Trump – Summits

Filed in Perspectives by on 23rd July 2018 0 Comments

It’s almost impossible not to have an opinion about Donald Trump. Those who elected him think they made the right choice, and with exceptions, tend to overlook his unorthodox approach to politics. Those who didn’t vote for him are dismayed at his ignorance, his attacks on immigrants, his disdain for women, diplomacy and international accords, and how he treats his allies. They are also dismayed at his praise of authoritarian leaders such as Xi Jinping, Vladimir Putin and Kim Jong-un.  In America’s heartland where voters see him as the man who will bring back jobs and prosperity, Trump is a hero. Elsewhere, Trump is described by such words as ignorant, clinically insane, uninformed, a bull in a china shop, inept, isolationist and treasonous.

Foreign relations in shambles 

Trump has polarised domestic politics, seriously tarnished the reputation of the United States, and left foreign relations in shambles, all of which is highly disconcerting for millions of Americans. This has led to an almost palpable sense of dread for the billions of people who live in various countries outside the US. This summer Trump has met with Kim Jong-Un, the leaders of the G7, NATO, and Russia’s president Vladimir Putin. Trump’s deference to Kim Jong-Un and Vladimir Putin was in stark contrast to his public disdain for Canada’s Justin Trudeau, England’s Theresa May and Germany’s Angela Merkel.

In a matter of months, Trump has initiated trade wars with China, Europe, Mexico and Canada, while publicly praising Kim and Putin. Viewers around the world also saw Trump’s egotistical need to be adored and his love of lavish ceremony.

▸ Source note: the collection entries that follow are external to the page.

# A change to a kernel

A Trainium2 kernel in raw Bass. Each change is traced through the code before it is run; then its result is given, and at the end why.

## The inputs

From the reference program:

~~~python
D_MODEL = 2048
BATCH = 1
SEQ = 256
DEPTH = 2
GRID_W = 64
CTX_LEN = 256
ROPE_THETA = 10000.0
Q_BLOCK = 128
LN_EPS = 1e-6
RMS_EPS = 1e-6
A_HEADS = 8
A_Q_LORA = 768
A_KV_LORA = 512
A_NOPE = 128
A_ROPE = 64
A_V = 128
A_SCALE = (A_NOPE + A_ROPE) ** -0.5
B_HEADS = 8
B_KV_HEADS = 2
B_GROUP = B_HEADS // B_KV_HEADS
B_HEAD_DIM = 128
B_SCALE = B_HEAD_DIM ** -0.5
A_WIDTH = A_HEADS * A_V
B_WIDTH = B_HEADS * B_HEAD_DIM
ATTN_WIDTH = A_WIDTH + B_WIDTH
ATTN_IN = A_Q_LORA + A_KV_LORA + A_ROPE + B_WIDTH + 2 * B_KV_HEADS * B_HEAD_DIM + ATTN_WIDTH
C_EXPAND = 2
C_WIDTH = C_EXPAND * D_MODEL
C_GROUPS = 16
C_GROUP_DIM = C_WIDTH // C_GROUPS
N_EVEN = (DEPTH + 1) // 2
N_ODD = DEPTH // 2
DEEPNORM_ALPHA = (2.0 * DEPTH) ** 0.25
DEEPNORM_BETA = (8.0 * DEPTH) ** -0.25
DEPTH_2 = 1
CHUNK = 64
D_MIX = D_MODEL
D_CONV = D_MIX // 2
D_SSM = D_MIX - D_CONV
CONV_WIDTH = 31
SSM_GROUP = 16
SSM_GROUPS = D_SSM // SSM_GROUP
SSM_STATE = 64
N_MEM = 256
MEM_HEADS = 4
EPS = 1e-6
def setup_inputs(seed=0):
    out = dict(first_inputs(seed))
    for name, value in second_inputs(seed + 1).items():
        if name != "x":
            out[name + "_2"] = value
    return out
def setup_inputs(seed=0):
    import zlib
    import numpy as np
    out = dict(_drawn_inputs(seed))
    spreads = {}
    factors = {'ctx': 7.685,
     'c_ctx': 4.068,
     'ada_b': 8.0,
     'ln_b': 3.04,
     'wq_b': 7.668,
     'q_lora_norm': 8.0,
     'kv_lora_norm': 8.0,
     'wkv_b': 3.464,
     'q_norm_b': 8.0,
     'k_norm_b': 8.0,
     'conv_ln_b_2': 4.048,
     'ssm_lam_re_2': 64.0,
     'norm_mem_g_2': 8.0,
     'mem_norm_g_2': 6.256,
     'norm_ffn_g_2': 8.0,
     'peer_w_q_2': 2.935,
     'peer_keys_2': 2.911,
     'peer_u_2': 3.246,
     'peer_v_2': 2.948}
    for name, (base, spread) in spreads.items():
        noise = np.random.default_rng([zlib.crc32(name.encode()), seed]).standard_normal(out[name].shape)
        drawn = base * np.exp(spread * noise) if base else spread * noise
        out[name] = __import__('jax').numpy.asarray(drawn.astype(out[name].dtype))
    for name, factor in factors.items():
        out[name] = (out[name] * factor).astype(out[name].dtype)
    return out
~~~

However, in such a high-stakes game as international politics, should we not expect more substance? Especially since Kim and Putin both lead countries that developed nuclear weapons. And that was because US actions led them to fear attack from the United States.

In Singapore Trump and Kim agreed to pursue de-nuclearisation, though Trump seems to have forgotten that means no nukes for all countries. Wishful thinking at best!  What’s too often missing in our 24-hour news cycle is context. How many media also mentioned that North Korea honoured an agreement in the 1980’s to limit nuclear arms until President George W. Bush changed his mind and decided to brand North Korea as part of the Axis of Evil. In June 2002, Mr. Bush also withdrew from the landmark 1972 Anti-Ballistic Missile Treaty. The ABM treaty basically ended the nuclear arms race in long-range missiles. Though it didn’t cover short and medium-range missiles, the treaty was considered a “cornerstone of strategic stability” that made it easier to reach later agreements on reducing nuclear arsenals.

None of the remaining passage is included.